> [Information given]:
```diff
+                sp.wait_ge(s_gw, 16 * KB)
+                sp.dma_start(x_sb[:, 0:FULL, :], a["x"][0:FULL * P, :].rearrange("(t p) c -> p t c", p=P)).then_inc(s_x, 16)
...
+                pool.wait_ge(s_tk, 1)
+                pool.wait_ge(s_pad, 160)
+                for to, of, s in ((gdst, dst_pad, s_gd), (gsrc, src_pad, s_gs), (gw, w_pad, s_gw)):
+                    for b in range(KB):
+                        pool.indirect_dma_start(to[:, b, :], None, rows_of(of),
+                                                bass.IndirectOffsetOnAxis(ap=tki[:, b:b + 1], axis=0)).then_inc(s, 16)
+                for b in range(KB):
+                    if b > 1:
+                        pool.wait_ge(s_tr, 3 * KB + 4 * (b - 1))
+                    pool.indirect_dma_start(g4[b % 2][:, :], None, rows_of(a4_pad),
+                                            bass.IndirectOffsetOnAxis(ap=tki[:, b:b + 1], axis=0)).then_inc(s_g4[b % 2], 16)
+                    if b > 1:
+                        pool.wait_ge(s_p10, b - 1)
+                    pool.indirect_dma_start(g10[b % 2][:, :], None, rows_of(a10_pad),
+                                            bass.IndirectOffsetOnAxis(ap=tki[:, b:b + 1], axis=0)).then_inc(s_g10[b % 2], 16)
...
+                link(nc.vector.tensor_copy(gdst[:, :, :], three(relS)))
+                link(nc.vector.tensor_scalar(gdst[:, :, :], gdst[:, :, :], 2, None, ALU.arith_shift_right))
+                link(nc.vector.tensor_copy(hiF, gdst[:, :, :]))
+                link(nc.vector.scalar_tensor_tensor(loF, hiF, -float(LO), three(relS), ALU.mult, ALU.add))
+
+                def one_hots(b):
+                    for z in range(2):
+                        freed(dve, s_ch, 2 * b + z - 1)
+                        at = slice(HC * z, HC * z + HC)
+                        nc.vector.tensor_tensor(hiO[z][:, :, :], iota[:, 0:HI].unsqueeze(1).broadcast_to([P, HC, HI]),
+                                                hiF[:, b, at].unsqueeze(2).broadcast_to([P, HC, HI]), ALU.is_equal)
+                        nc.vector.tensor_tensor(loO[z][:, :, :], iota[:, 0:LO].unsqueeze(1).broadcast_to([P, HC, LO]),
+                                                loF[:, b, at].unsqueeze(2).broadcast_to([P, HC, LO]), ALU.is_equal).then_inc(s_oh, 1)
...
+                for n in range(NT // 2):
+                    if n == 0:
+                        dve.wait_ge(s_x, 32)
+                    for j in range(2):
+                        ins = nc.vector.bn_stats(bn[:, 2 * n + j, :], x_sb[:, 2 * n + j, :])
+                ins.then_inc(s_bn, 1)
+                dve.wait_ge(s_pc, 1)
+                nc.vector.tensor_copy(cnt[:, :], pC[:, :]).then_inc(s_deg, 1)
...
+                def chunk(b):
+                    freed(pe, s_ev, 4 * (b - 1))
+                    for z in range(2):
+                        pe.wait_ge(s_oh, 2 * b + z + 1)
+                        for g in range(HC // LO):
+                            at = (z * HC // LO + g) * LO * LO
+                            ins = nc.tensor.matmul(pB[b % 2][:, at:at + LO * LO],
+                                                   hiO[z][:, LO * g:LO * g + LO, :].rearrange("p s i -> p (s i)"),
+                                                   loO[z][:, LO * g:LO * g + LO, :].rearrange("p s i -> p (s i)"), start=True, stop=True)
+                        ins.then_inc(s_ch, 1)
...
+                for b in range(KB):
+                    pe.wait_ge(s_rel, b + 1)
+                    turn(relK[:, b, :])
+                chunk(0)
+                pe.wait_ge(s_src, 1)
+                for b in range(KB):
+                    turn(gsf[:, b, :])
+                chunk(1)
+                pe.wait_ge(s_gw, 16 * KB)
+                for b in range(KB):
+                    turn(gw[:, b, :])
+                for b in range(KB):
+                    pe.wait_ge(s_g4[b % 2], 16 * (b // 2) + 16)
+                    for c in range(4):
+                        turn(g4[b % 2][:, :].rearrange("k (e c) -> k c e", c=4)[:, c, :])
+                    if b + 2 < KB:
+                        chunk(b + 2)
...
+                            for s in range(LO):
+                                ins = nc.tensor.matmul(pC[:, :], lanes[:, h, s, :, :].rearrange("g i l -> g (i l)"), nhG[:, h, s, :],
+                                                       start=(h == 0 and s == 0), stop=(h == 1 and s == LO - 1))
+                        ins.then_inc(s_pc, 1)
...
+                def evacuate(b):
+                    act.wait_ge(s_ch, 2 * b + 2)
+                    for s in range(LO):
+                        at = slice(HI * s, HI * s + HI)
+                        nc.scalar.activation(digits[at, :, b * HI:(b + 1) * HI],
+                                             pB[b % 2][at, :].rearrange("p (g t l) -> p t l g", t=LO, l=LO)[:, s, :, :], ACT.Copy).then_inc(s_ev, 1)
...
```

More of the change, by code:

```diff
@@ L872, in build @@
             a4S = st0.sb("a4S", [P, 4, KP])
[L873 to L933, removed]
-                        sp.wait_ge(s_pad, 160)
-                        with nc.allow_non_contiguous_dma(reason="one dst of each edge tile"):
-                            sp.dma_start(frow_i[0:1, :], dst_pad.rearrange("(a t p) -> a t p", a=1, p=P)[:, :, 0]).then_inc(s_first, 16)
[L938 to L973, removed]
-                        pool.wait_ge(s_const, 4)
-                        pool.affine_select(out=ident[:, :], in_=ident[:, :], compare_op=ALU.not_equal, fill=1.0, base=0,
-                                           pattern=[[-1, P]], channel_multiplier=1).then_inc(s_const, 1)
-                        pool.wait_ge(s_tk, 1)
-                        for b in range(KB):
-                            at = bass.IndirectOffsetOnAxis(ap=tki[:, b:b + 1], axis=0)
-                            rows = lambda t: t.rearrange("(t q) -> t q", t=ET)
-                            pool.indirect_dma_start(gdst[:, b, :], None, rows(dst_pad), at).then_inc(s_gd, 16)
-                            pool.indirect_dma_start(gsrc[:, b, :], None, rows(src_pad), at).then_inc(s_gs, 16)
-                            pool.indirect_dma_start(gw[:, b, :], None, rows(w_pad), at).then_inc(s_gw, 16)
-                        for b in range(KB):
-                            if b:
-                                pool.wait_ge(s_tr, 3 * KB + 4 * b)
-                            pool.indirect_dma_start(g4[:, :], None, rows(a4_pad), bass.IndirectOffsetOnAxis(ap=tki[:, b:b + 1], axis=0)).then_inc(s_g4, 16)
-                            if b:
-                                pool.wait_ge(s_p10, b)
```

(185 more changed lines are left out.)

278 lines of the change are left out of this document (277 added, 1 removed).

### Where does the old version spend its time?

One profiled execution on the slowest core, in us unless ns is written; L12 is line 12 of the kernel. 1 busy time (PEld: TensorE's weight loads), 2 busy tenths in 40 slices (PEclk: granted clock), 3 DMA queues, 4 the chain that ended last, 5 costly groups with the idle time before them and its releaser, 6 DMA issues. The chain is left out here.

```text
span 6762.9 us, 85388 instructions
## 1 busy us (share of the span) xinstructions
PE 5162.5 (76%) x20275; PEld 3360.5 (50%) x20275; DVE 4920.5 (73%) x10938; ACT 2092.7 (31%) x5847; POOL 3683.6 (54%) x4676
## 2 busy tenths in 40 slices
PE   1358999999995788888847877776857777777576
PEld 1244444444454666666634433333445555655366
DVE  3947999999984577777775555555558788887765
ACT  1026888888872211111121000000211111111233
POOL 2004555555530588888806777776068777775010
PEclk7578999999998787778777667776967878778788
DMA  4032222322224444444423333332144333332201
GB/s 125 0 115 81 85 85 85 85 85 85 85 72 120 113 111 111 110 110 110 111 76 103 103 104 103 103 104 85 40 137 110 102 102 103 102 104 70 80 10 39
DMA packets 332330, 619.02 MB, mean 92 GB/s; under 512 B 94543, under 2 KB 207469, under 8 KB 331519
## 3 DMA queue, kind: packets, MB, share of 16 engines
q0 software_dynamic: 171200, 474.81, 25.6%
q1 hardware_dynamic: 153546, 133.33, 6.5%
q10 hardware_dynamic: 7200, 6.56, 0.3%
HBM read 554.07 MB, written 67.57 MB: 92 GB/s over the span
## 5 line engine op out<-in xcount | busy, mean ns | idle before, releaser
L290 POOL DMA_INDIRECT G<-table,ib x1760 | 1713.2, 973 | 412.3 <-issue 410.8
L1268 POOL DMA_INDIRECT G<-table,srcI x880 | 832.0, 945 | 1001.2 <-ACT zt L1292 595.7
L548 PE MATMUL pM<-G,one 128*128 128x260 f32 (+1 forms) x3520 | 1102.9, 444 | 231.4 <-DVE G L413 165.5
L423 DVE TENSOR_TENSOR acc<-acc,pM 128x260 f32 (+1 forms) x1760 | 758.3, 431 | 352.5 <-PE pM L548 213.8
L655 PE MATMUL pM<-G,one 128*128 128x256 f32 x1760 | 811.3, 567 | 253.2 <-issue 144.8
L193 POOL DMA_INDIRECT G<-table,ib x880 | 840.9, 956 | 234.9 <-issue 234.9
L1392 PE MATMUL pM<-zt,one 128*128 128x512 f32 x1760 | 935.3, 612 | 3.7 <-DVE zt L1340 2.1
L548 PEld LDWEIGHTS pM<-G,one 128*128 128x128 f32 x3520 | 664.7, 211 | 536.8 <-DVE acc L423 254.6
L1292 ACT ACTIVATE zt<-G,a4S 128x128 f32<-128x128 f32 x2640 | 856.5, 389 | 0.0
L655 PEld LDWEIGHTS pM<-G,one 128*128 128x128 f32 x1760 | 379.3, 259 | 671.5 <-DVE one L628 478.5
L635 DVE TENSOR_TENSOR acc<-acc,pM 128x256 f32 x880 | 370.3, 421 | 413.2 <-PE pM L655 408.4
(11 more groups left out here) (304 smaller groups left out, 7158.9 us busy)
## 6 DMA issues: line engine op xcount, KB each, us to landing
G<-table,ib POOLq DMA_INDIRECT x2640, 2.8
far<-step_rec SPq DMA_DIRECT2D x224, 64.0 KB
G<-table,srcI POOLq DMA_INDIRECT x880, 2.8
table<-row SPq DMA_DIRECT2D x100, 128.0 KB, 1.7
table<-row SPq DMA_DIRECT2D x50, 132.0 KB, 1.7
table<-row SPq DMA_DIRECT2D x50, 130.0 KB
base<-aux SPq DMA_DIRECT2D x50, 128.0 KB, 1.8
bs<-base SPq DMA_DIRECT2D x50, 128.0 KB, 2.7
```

> [Required work]:
For each line of the entries that holds the word "with", pull that line out.

> [Answer to the exercise]:
-                        with nc.allow_non_contiguous_dma(reason="one dst of each edge tile"):
One profiled execution on the slowest core, in us unless ns is written; L12 is line 12 of the kernel. 1 busy time (PEld: TensorE's weight loads), 2 busy tenths in 40 slices (PEclk: granted clock), 3 DMA queues, 4 the chain that ended last, 5 costly groups with the idle time before them and its releaser, 6 DMA issues. The chain is left out here.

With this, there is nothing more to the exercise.